Usage
Training and Predicting with 2D Water Trajectory
In this section, we demonstrate how to train a NNFF with AmpTorch on an ase trajectory of a water molecule and visualize the potential energy surface (PES). In the trajectory of a single water molecule, one O-H bond length is fixed, and the other O-H length and the H-O-H bond angle are allowed to vary, hence 2D PES. This dataset is calculated by Quantem Espresso (xc: PBE. kpts: (1,1,1). Planewave: 500).
To start, we load all images in the trajectory:
import matplotlib.pyplot as plt
import ase
import ase.io
from amptorch.ase_utils import AMPtorch
from amptorch.trainer import AtomsTrainer
# read all images from the trajectory
images = ase.io.read("./water_2d.traj", index=":") # no train-test/holdout split for demo purpose
We skipped train-test-split step here for the simplicity of a demo case.
Then, we define the hyperparameters of GMP fingerprinting scheme in radial probes(nsigmas) and their range (max_radial_sigma), and angular probes (max_MCSH_order):
sigmas = np.linspace(0, max_radial_sigma, nsigmas + 1, endpoint=True)[1:]
GMPs = {
"MCSHs": {"orders": list(range(max_MCSH_order + 1)), "sigmas": sigmas},
}
Next, we define the training configuration with aspects including choice of model, optimizer and fingerprinting scheme:
config = {
# model choices of neural network force fields
"model": {
"name": "singlenn", # neural network architecture
"get_forces": True, # for structure to energy and forces (S2EF) task
# "num_layers": 3,
# "num_nodes": 20,
"hidden_layers": [20,20,20], # setting the dimensions of the 2nd to 4th hidden layers to 20
"activation": torch.nn.Tanh,
"batchnorm": True,
},
# optimization schemes associated with training
"optim": {
"device": "cpu", # device
"force_coefficient": 0.01, # adjust the loss of energy vs. forces
"lr": 1e-3, # learning rate
"batch_size": 16, # batch size in training
"epochs": 500, # total number of iterations of optimization
"loss": "mse", # loss function evaluation
"metric": "mae", # evaluation metrics
},
# dataset processing and fingerprinting
"dataset": {
"raw_data": images, # list of ase.Atoms objects for training (and validation)
"val_split": 0, # validation fraction
"fp_scheme": "gmpordernorm", # fingerprinting scheme
"fp_params": GMPs, # fingerprinting parameters
"save_fps": False, # whether to save fingerprints
},
# other commands
"cmd": {
"debug": False,
"run_dir": "./",
"seed": 1,
"identifier": "2d_water",
"verbose": True,
"logger": False,
},
}
To start training:
# train
torch.set_num_threads(1)
trainer = AtomsTrainer(config)
trainer.train()
Finally, we’d like to make predictions on how the potential energy changes with varying O-H bond length with the H-O-H angle at around equilibrium bond angle (104.21 degrees).
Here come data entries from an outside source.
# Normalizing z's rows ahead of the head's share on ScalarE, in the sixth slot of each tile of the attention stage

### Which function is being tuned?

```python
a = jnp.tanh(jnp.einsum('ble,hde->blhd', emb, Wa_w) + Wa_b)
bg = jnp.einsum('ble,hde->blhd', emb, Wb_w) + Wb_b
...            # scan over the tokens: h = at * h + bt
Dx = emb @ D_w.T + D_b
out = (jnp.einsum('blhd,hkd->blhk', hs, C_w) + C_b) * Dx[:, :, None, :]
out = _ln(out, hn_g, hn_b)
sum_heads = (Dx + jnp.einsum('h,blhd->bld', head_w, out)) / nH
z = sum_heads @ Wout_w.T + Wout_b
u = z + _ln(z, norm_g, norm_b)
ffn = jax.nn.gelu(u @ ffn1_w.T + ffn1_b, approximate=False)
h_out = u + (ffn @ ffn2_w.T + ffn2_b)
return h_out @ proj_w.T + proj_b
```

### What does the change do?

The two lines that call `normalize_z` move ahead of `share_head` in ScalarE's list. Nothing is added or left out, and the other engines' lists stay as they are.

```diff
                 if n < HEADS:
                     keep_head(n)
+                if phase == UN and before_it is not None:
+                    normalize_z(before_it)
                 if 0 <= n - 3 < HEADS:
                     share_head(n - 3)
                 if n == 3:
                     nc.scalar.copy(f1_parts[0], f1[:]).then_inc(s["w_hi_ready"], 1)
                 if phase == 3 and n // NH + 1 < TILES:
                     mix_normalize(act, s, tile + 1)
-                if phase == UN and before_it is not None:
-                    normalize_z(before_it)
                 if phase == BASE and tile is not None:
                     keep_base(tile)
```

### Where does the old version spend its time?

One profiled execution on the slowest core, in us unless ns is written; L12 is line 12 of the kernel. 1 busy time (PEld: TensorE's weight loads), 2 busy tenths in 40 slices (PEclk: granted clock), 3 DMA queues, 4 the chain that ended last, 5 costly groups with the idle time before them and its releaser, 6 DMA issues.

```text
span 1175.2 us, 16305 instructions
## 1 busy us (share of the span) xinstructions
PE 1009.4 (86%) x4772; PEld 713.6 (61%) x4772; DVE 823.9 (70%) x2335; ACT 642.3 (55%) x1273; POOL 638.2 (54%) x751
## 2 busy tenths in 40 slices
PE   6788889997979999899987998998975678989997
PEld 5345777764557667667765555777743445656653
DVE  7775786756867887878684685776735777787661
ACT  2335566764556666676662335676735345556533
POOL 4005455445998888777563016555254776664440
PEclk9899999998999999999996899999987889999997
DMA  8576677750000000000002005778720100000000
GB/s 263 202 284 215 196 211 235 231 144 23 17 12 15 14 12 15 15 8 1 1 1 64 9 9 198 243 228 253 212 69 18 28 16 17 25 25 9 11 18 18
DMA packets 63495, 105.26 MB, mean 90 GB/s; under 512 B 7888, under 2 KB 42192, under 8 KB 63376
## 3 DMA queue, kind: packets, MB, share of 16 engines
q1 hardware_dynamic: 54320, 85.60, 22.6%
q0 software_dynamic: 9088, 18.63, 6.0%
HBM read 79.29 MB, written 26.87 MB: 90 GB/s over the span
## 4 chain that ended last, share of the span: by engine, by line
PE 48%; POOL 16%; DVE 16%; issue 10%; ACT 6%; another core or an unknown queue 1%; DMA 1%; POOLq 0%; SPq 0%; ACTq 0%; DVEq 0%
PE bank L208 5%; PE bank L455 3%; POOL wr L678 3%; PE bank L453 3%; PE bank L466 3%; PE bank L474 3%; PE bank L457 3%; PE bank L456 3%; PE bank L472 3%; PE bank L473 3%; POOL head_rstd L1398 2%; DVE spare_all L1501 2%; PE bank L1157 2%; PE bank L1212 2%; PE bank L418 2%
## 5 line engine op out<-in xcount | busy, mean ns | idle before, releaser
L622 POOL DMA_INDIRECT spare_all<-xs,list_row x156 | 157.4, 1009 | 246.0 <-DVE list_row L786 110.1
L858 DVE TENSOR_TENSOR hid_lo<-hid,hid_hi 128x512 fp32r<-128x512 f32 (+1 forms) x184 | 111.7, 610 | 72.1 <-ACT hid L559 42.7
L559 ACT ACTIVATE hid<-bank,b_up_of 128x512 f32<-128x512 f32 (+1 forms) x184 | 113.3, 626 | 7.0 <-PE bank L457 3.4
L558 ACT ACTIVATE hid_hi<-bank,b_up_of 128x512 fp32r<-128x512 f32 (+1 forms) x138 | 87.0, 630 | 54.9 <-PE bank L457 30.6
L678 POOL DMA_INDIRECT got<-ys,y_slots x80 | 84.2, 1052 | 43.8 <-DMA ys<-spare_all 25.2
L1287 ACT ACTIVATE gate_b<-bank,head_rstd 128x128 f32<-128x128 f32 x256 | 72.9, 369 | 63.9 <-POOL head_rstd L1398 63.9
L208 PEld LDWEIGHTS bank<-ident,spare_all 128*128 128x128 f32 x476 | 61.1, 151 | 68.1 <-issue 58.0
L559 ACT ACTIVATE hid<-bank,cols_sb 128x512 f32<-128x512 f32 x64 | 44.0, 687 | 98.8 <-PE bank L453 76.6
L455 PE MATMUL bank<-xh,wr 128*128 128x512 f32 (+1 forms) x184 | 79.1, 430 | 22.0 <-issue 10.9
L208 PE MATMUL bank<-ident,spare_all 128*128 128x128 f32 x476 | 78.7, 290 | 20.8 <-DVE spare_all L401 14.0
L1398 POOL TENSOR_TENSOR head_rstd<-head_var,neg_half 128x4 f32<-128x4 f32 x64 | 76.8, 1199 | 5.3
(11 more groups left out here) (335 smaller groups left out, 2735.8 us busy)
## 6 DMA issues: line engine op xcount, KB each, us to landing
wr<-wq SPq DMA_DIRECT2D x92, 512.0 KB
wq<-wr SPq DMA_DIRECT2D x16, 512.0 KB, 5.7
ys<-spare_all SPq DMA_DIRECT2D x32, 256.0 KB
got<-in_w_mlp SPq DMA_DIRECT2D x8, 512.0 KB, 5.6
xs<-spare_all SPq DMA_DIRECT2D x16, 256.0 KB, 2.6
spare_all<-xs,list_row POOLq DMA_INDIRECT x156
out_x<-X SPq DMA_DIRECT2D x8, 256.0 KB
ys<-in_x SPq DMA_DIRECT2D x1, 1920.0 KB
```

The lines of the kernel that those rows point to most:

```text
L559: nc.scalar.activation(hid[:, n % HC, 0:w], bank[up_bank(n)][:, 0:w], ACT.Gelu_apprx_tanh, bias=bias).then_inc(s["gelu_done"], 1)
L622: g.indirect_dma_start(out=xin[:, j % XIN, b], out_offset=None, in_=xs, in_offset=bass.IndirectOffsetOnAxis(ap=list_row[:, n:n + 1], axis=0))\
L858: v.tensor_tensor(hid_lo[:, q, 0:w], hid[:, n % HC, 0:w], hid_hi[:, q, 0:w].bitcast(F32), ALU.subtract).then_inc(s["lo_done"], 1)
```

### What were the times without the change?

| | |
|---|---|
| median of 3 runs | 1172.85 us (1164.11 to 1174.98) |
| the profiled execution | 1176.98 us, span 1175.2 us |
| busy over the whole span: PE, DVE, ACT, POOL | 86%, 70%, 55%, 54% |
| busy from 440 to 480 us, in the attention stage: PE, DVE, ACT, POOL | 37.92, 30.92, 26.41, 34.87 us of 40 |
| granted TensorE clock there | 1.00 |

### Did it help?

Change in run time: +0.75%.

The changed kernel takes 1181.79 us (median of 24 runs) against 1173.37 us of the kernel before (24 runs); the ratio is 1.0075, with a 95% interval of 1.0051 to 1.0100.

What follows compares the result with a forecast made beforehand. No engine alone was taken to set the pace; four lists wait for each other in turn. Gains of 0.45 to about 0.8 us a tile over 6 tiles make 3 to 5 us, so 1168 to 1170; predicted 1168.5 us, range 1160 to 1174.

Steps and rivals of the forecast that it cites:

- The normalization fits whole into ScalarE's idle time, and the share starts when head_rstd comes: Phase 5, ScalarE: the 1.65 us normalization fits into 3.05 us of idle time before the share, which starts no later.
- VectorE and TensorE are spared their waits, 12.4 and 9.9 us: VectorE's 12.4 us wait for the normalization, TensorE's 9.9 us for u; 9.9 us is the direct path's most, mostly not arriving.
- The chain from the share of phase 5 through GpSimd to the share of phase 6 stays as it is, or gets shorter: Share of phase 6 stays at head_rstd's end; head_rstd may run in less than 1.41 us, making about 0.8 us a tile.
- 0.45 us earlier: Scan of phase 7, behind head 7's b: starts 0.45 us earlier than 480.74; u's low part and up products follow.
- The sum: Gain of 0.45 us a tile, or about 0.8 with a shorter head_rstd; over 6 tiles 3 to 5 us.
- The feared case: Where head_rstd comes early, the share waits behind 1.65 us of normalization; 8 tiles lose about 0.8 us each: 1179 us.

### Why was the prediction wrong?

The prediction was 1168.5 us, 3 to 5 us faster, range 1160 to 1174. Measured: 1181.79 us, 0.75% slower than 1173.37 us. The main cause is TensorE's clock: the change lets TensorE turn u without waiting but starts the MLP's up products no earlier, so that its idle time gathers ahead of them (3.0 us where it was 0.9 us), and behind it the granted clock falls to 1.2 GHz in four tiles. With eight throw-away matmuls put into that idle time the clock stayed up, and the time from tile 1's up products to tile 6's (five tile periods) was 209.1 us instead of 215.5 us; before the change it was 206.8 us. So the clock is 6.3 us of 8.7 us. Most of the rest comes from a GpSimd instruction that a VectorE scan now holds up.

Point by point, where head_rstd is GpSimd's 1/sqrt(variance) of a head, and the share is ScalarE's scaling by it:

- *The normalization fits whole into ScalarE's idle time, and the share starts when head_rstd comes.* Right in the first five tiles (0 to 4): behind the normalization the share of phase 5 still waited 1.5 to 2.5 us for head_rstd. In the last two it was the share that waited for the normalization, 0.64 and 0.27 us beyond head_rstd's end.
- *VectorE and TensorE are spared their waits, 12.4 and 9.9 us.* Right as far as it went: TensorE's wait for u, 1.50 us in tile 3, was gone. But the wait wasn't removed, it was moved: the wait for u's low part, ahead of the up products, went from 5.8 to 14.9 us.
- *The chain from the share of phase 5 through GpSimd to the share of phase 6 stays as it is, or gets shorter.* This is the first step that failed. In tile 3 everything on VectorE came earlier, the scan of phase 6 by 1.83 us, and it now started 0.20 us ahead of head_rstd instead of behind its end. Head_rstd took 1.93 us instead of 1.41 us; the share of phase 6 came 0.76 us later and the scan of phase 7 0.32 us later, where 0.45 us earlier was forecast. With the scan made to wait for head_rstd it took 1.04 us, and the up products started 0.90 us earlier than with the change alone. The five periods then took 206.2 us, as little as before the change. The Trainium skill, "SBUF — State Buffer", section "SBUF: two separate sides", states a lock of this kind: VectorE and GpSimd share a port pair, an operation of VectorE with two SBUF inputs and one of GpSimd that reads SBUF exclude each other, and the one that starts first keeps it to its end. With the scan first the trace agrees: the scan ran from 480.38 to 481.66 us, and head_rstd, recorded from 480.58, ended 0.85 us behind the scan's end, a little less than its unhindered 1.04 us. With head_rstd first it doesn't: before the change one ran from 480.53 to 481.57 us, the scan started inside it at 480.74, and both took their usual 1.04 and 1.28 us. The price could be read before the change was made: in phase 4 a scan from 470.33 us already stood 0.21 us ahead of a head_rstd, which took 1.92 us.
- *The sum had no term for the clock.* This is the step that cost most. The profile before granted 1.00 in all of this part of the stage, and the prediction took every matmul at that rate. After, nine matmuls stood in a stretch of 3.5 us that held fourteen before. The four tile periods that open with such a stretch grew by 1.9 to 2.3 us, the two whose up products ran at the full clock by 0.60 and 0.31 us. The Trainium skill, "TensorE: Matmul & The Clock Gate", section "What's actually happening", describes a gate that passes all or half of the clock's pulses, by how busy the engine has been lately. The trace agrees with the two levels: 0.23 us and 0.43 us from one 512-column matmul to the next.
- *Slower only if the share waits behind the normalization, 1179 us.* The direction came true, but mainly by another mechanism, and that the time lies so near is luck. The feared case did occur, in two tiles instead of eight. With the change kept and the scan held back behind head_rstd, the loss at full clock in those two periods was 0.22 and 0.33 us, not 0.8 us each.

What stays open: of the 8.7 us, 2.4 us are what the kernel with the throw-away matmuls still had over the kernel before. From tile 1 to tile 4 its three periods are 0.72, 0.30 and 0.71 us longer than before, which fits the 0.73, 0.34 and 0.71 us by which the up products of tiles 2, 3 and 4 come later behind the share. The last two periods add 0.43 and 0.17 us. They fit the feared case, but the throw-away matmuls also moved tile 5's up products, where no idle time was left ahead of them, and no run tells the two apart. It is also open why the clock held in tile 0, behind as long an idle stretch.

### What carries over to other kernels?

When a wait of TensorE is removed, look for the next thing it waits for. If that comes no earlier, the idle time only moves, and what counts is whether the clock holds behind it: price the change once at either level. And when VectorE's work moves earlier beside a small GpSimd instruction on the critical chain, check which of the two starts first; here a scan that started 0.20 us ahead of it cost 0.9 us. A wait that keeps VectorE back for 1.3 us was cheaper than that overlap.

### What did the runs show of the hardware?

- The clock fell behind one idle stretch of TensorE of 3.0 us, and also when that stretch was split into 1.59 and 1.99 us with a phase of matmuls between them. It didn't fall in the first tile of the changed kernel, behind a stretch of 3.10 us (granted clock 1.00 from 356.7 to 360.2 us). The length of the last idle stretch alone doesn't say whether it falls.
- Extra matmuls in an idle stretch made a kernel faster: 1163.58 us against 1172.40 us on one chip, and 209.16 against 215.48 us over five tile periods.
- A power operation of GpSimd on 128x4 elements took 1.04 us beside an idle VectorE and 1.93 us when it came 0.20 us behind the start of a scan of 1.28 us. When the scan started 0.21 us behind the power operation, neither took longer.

We first obtained the ground truth DFT values from loaded trajectory, and compared with NNFF predictions.
# ground truth DFT
training_angle100 = [_ for _ in images if np.isclose(_.get_angle(1, 0, 2), 104.210, atol=1e-3)]
distances_training = [_.get_distance(0, 2) for _ in training_angle100]
energies_training = [_.get_potential_energy() for _ in training_angle100]
# predicted NNFF
distances = np.linspace(0.4, 2.0, 100)
images_new = []
for dist in distances:
image = molecule("H2O", vacuum=10.0)
image.set_cell([10, 10, 10])
image.set_pbc([1, 1, 1])
# change bond length
image.set_distance(0, 2, dist)
image.set_angle(1, 0, 2, 104.210)
images_new.append(image)
predictions = trainer.predict(images_new)
Finally, we plot the prediction vs. training values of the 1D PES:
The plotted 1D PES should look like:
We can see that while the predictions are more true to the underlying DFT data (labeled orange) where there are enough data to make reliable interpolation, but the NNFF fails to predict the steep increase in energy when the interatomic distance is significantly reduced. Hence, the NNFF cannot be trusted in extrapolation region.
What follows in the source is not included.